But three months on from Prof Sikora's diagnosis, Megrahi is well enough to "walk and talk" and shows no sign of deterioration, according to a senior source involved in his release.

The source told The Sunday Telegraph: "His condition has not deteriorated in three months. He is pretty much in the same way as he was when this all started. He is just as he was. There is nothing that leads anyone to believe he is in any different condition to when he left Scotland."

A frail-looking Megrahi was able to walk with the aid of a stick when he arrived back in Tripoli, amid jubilant scenes in the Libyan capital that caused widespread anger in the US and elsewhere.

The source told The Sunday Telegraph that Megrahi, 57, is still able to talk and walk with a stick, contradicting claims from his family that he is bedridden, unable to speak and near to death.

"He can still walk and he can still talk," said the source.

etc...

http://www.telegraph.co.uk/news/worldne ... death.html

Why am I not surprised by this? :roll:
 
I thought of putting this in the Mandelson thread, but the conspiracy angle is played up here:

Outrage as Mandy goes on a country shoot with Gaddafi son (And, surprise, Cherie came too)
By Tim Shipman
Last updated at 11:48 PM on 25th November 2009

Lord Mandelson has infuriated families of the Lockerbie bombing victims by attending a shooting party with Colonel Gaddafi's son.
The Business Secretary and Saif Gaddafi were guests of billionaire financier Lord Rothschild and his son Nat at the family mansion in Buckinghamshire.
In a bizarre confirmation of Labour's close links to the Libyan regime, Cherie Blair was also present.

The gathering came after the controversial release of Lockerbie bomber Abdelbaset al Megrahi, who was flown home by Saif Gaddafi to a hero's welcome in August.
Megrahi, who has prostate cancer, was released from a Scottish jail after being given just three months to live.
His continued survival, however, more than three months later has renewed claims that his release was cynically engineered to placate the Gaddafi regime and protect lucrative oil contracts with Tripoli.

Details of the shooting party at Lord Rothschild's French chateau-style Waddesdon Manor estate, near Aylesbury, are revealed today by Spectator magazine columnist Charles Moore.

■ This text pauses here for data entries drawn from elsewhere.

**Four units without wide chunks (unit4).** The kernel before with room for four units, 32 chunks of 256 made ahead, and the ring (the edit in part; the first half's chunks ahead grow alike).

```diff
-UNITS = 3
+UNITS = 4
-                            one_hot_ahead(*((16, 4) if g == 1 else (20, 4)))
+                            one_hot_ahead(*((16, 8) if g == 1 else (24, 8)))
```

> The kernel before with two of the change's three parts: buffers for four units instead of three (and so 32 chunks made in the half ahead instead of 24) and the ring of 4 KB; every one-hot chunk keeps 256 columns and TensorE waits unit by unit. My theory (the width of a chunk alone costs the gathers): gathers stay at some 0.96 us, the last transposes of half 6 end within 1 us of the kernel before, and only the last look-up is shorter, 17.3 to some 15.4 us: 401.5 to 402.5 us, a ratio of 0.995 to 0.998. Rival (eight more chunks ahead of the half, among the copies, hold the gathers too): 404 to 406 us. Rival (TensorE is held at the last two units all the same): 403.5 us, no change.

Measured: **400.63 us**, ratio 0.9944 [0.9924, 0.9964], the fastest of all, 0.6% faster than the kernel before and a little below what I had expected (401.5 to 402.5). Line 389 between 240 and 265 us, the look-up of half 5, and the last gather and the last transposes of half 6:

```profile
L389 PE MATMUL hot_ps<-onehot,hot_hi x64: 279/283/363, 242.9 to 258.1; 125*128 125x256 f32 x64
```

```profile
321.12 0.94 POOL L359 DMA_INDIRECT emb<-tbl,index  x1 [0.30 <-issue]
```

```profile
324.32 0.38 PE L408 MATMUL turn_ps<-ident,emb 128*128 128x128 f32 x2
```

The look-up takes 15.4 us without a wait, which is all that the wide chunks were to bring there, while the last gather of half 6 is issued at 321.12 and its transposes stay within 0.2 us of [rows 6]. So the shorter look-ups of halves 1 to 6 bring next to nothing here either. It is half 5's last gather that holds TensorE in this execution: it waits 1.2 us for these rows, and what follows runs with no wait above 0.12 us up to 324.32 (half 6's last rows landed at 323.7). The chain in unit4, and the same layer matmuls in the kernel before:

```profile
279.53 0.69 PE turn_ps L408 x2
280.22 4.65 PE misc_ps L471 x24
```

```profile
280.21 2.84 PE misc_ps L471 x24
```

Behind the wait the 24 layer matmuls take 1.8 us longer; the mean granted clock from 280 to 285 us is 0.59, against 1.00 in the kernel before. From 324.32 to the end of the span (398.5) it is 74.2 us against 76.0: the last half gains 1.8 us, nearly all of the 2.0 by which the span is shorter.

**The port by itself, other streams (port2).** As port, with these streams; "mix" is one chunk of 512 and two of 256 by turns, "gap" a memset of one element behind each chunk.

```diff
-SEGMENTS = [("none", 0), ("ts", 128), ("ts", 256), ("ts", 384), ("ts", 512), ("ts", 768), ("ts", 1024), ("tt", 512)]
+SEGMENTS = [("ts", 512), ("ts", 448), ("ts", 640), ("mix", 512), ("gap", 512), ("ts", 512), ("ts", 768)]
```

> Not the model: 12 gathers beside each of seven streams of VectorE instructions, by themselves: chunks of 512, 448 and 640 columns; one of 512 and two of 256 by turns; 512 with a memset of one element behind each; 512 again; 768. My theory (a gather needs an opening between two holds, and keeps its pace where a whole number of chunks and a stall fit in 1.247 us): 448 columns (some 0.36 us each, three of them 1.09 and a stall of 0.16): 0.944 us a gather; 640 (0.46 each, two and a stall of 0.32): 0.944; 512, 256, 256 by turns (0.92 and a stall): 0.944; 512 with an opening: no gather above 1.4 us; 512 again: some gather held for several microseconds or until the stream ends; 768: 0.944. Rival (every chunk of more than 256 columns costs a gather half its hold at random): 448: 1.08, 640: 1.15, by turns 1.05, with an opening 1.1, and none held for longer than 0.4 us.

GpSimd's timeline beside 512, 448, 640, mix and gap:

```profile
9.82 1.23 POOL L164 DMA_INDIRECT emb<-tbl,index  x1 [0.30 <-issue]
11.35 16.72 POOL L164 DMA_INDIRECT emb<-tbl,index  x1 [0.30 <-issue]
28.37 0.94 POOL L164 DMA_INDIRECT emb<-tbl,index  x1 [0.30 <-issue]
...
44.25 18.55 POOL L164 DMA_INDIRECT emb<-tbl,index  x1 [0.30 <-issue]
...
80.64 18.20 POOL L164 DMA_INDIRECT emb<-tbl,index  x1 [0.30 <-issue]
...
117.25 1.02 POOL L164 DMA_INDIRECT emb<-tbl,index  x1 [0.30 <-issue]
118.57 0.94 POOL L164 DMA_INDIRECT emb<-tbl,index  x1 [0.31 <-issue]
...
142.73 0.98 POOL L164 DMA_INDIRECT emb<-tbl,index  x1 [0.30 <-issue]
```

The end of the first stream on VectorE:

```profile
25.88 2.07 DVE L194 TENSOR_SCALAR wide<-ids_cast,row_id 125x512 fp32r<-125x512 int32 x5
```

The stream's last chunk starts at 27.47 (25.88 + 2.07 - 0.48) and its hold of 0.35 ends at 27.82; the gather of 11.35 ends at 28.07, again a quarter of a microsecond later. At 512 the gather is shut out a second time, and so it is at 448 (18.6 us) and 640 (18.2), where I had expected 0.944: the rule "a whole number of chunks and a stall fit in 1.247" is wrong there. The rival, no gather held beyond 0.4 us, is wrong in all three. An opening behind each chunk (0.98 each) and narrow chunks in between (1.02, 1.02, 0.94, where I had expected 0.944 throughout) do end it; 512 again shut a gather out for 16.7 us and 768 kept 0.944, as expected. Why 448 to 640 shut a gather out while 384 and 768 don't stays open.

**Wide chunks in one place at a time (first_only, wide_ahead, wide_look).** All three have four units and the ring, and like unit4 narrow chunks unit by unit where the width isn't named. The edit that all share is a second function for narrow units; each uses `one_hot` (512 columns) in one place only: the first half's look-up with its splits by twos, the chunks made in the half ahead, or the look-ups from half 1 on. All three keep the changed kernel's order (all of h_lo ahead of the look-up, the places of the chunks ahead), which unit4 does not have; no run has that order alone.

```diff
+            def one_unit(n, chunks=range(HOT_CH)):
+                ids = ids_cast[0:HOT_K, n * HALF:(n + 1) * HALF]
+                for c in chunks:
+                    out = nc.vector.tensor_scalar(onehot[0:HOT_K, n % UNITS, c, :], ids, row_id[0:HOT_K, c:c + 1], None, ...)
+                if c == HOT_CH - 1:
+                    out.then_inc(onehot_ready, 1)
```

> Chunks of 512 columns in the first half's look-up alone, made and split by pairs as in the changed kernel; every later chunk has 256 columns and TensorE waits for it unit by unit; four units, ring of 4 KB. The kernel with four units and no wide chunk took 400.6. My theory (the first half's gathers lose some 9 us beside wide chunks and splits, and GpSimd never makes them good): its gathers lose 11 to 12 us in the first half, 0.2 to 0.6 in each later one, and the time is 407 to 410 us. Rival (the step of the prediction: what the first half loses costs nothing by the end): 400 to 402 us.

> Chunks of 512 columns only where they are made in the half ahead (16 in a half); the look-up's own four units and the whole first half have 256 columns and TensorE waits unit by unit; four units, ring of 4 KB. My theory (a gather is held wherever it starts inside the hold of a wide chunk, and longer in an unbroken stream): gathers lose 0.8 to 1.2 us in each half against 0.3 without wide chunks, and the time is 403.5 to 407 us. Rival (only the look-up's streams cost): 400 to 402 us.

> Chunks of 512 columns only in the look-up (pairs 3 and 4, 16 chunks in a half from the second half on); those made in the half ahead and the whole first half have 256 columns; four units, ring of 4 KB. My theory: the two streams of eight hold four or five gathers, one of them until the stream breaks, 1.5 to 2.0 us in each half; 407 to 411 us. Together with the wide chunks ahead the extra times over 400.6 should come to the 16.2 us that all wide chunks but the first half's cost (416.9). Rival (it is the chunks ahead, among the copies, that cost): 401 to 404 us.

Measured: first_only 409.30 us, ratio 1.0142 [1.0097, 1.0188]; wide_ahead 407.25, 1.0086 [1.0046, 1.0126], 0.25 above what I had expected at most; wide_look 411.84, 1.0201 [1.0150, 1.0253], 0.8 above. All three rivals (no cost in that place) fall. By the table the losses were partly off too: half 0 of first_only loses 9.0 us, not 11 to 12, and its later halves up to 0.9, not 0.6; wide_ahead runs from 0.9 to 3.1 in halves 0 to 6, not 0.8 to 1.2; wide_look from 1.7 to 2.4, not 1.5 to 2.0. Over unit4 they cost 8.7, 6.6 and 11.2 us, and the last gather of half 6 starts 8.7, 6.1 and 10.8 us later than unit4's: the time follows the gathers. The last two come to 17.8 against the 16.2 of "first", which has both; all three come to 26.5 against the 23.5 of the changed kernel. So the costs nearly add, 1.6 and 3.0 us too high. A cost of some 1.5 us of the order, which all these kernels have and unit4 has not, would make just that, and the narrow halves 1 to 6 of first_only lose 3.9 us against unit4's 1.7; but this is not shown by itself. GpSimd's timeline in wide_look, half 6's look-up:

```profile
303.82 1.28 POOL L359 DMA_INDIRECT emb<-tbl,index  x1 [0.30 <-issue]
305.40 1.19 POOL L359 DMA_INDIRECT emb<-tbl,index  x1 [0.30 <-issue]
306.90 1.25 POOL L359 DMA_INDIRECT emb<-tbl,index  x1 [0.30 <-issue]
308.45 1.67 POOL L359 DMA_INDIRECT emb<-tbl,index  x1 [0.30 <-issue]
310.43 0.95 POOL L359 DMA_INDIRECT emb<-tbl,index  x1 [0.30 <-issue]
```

He writes: 'A shoot was taking place, though not all the party were shooting. As well as Lord Rothschild and his son Nat, the unofficial deputy prime minister, Lord Mandelson, was there, and also Lord Rothschild's country neighbour, Cherie Blair.
'Neither of them picked up a gun.

'Various young friends of Nat with double-barrelled or European princely names were shooting. But the keenest shot was Saif Al-Islam Gaddafi, son of the Libyan dictator.'

The revelations raised new questions over Lord Mandelson's judgment, three months after he dined with Saif Gaddafi at Lord Rothschild's estate in Corfu just days before Megrahi's release was announced.

Frank Duggan, president of Victims of Pan Am 103 said: 'I don't think it's appropriate at all but I can't say I am very surprised.

'The release of Megrahi was an incredible victory for Libya and Saif Gaddafi engineered the whole thing to coincide with the 40th anniversary of the Libyan revolution.

'The British government and the Scottish government fell into that trap.'
He accused senior ministers of feathering the nests of British businesses. Lord Mandelson was an outspoken supporter of closer trade links with Libya during his time as EU Trade Commissioner.

etc...

Read more: http://www.dailymail.co.uk/news/article ... z0Xxk4UaJt
 
'Flaws' in key Lockerbie evidence

An investigation by BBC's Newsnight has cast doubts on the key piece of evidence which convicted the Lockerbie bomber, Abdelbaset Ali al-Megrahi.

Tests aimed at reproducing the blast appear to undermine the case's central forensic link, based on a tiny fragment identified as part of a bomb timer.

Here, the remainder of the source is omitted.